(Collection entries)
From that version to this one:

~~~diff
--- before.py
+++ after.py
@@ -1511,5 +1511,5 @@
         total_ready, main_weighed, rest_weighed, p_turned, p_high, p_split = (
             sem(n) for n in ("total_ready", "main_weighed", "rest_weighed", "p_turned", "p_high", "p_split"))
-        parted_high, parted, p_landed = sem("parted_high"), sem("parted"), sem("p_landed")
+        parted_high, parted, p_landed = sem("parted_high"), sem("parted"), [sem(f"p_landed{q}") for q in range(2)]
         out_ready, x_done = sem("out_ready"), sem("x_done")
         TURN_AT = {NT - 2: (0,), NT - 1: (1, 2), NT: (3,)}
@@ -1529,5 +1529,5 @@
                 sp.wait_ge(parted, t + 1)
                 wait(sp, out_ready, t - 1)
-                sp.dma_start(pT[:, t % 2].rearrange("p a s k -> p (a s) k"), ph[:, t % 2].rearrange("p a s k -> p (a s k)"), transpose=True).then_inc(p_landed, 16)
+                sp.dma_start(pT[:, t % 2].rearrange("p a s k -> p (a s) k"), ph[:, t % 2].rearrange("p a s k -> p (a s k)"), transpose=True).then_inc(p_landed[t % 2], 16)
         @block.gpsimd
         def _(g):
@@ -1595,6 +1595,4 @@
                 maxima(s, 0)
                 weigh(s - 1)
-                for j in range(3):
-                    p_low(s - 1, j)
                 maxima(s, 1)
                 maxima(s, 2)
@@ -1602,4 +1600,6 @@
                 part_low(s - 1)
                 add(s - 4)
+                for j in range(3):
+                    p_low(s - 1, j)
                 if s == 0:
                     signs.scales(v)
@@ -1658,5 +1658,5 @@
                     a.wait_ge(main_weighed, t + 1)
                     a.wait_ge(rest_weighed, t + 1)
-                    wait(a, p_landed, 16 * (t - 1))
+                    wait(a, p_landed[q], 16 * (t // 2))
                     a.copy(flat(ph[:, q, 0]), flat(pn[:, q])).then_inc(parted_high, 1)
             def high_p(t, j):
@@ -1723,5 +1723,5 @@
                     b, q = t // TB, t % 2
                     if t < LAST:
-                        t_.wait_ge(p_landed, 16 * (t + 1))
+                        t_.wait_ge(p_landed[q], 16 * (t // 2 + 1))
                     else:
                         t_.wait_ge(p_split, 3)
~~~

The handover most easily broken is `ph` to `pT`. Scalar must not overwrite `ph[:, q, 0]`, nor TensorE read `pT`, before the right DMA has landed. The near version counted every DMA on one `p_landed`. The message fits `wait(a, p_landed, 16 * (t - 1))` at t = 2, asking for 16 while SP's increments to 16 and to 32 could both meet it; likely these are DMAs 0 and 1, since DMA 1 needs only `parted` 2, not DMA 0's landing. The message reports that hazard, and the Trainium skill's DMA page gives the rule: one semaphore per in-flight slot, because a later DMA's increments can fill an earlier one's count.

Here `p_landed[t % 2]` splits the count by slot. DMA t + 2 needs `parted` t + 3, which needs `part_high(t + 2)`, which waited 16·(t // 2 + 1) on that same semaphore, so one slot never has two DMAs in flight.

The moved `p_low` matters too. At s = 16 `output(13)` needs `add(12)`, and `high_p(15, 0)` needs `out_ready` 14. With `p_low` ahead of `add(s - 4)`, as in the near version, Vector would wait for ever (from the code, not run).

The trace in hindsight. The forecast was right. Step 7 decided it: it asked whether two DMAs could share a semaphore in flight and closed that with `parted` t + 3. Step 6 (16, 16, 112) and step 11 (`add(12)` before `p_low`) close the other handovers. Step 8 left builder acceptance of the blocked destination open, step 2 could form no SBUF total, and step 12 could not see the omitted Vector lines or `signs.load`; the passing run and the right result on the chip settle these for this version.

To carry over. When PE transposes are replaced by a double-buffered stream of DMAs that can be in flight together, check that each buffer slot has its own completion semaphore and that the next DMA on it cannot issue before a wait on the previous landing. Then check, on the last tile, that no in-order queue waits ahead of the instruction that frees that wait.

• **Problem details**: Output only an exact transcription of the lines above from the one with "-1658,5 +1658,5 @@" up to and including the one with "code, not run).".

• **Exercise result**:
@@ -1658,5 +1658,5 @@
                     a.wait_ge(main_weighed, t + 1)
                     a.wait_ge(rest_weighed, t + 1)
-                    wait(a, p_landed, 16 * (t - 1))
+                    wait(a, p_landed[q], 16 * (t // 2))
                     a.copy(flat(ph[:, q, 0]), flat(pn[:, q])).then_inc(parted_high, 1)
             def high_p(t, j):
@@ -1723,5 +1723,5 @@
                     b, q = t // TB, t % 2
                     if t < LAST:
-                        t_.wait_ge(p_landed, 16 * (t + 1))
+                        t_.wait_ge(p_landed[q], 16 * (t // 2 + 1))
                     else:
                         t_.wait_ge(p_split, 3)
~~~

The handover most easily broken is `ph` to `pT`. Scalar must not overwrite `ph[:, q, 0]`, nor TensorE read `pT`, before the right DMA has landed. The near version counted every DMA on one `p_landed`. The message fits `wait(a, p_landed, 16 * (t - 1))` at t = 2, asking for 16 while SP's increments to 16 and to 32 could both meet it; likely these are DMAs 0 and 1, since DMA 1 needs only `parted` 2, not DMA 0's landing. The message reports that hazard, and the Trainium skill's DMA page gives the rule: one semaphore per in-flight slot, because a later DMA's increments can fill an earlier one's count.

Here `p_landed[t % 2]` splits the count by slot. DMA t + 2 needs `parted` t + 3, which needs `part_high(t + 2)`, which waited 16·(t // 2 + 1) on that same semaphore, so one slot never has two DMAs in flight.

The moved `p_low` matters too. At s = 16 `output(13)` needs `add(12)`, and `high_p(15, 0)` needs `out_ready` 14. With `p_low` ahead of `add(s - 4)`, as in the near version, Vector would wait for ever (from the code, not run).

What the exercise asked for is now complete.